Książka do niespiesznego czytania i delektowania się słowem. Pochwała etapu, kiedy stajemy się bardziej świadomi swoich potrzeb, pragnień i realizujemy je bez oglądania się na innych. Taki zdrowy egoizm jest bardzo wskazany, jednak niektórzy potrzebują więcej czasu, by to zrozumieć. To książka również o tym, że nigdy nie jest na to „za późno”.
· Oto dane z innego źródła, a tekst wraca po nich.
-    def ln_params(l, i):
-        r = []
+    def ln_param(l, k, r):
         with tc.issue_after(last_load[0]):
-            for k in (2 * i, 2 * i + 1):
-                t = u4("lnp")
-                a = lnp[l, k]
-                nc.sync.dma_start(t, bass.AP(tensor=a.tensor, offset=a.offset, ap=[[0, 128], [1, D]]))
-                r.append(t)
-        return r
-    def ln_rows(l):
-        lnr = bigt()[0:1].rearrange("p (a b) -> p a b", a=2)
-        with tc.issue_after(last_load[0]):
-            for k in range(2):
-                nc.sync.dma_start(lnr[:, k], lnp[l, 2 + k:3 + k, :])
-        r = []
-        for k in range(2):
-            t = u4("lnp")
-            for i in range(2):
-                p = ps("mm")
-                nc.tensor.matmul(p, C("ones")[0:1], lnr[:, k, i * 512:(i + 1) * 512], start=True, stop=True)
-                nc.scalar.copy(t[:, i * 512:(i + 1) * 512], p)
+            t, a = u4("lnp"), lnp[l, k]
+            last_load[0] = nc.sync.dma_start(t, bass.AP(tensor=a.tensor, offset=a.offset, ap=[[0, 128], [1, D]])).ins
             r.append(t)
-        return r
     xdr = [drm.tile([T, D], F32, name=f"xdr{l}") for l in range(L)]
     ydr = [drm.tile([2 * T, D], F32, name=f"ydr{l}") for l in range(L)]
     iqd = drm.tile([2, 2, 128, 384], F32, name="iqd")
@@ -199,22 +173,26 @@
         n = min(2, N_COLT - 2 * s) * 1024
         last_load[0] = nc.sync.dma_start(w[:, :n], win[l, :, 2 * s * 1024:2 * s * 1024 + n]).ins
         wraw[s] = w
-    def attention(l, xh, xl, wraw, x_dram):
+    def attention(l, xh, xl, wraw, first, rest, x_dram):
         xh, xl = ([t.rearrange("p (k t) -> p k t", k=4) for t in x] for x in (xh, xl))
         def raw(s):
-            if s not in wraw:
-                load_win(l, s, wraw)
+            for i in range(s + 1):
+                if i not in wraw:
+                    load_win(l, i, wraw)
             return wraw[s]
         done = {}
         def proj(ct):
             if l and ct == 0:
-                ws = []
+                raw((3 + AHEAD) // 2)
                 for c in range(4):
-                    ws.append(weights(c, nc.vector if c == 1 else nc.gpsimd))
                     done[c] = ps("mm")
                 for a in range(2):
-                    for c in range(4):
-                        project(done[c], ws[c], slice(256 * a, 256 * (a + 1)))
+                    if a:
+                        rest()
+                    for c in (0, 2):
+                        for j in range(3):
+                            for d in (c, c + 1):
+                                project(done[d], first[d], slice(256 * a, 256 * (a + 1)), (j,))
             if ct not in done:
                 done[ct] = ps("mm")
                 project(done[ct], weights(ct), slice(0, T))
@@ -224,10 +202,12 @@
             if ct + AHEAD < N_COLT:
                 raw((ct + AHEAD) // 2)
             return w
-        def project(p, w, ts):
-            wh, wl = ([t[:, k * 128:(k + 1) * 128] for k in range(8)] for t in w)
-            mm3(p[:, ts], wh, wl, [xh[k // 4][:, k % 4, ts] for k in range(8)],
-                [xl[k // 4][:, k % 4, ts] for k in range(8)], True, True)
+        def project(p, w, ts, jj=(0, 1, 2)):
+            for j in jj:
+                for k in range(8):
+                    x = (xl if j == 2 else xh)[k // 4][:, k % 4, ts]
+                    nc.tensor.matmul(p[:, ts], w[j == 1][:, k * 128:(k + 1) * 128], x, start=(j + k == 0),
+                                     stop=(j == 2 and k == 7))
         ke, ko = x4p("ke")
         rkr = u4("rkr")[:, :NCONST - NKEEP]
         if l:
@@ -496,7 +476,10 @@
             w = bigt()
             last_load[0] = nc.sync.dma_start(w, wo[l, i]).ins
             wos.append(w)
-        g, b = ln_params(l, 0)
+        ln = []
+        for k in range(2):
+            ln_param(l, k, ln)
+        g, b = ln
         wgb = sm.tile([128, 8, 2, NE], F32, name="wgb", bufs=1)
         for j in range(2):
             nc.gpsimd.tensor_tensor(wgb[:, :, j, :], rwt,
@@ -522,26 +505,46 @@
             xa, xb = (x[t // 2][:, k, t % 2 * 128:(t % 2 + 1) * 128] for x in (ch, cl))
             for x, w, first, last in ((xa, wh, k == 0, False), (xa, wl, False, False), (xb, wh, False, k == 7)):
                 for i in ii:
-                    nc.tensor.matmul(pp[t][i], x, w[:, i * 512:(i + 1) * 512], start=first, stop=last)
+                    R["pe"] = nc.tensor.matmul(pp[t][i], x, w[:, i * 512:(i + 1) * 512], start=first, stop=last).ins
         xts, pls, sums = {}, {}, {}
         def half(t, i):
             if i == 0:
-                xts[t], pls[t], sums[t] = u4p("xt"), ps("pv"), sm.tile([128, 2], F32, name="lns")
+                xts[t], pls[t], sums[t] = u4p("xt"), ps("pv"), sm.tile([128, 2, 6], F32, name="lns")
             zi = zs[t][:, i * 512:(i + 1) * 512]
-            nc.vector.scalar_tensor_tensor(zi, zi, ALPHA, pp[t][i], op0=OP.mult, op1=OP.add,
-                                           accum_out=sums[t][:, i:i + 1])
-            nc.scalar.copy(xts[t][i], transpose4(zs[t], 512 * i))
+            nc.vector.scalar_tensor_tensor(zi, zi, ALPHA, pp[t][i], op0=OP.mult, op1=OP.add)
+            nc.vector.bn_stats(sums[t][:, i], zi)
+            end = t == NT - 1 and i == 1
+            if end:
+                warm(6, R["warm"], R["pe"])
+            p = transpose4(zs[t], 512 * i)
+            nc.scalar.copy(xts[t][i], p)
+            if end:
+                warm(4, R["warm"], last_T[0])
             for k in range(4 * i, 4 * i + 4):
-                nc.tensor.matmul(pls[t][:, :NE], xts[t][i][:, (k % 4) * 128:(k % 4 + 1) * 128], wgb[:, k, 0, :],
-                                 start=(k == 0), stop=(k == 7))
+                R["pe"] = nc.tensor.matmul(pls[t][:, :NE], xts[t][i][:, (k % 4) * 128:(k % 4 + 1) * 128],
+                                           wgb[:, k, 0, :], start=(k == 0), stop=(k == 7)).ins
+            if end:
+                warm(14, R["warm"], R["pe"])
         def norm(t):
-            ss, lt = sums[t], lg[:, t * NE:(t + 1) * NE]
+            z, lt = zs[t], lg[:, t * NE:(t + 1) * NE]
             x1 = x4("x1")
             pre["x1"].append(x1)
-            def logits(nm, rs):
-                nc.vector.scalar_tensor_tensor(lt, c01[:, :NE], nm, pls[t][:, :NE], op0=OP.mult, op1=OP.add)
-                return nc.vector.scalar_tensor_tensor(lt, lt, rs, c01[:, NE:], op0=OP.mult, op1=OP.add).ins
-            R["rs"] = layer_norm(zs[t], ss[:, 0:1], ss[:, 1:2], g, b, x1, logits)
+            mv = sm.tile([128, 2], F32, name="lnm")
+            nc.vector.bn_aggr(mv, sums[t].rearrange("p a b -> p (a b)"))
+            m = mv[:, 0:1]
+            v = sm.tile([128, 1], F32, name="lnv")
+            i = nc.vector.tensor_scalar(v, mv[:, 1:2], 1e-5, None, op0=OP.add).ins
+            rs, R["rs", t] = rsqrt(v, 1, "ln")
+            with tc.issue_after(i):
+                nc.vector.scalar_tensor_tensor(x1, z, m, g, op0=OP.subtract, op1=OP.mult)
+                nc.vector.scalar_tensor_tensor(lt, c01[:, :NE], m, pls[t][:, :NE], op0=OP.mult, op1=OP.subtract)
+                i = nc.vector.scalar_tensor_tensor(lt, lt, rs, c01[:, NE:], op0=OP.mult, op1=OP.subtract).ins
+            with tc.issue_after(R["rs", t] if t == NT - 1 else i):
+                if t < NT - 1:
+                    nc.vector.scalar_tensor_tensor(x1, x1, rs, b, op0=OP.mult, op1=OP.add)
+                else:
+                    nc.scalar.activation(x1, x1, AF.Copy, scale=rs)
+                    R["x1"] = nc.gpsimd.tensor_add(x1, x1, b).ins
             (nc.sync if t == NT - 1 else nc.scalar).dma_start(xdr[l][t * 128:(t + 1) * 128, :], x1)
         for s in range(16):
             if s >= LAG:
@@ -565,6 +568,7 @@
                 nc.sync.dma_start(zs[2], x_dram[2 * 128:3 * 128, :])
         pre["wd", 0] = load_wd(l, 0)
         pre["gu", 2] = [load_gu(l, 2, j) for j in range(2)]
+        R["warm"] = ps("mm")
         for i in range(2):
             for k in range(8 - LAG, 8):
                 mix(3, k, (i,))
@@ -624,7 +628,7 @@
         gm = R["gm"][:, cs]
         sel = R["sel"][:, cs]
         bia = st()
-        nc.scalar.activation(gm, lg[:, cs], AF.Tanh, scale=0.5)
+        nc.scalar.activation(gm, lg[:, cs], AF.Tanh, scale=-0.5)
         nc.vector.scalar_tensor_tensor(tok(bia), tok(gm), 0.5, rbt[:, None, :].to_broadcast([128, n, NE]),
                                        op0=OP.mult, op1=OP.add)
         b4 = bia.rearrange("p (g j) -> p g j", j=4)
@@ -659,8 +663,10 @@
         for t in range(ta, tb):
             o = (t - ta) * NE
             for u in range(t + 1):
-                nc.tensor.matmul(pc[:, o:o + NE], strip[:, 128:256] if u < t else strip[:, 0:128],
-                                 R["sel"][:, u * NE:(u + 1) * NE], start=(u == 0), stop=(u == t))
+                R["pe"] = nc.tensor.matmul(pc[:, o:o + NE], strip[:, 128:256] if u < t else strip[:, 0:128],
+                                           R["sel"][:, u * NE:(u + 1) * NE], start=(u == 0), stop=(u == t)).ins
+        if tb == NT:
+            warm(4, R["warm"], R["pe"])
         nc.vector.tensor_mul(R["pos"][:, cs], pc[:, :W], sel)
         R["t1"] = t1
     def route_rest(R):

Uspokajająca, szczera, zapewniająca poczucie zrozumienia, dająca wiele uśmiechu i inspirująca lektura, która może być motywacją, by zacząć lub by wrócić do pisania własnych wspomnień. Przepiękne, baśniowe, kolorowe ilustracje przenoszą czytelnika do zupełnie innego świata. Z wielką chęcią powiesiłabym na ścianie niejeden plakat, który byłby ich powiększoną wersją. Mimo, że wcześniej nie bardzo chciałam przeczytać pierwszą część cyklu pt. „Młodość. Wyznania nastolatków” autorstwa duetu Aisato/Skaber, to obie panie mocno mnie zachęciły i zrobię sobie na deser powrót do przeszłości. Polecam. Dobry pomysł na prezent.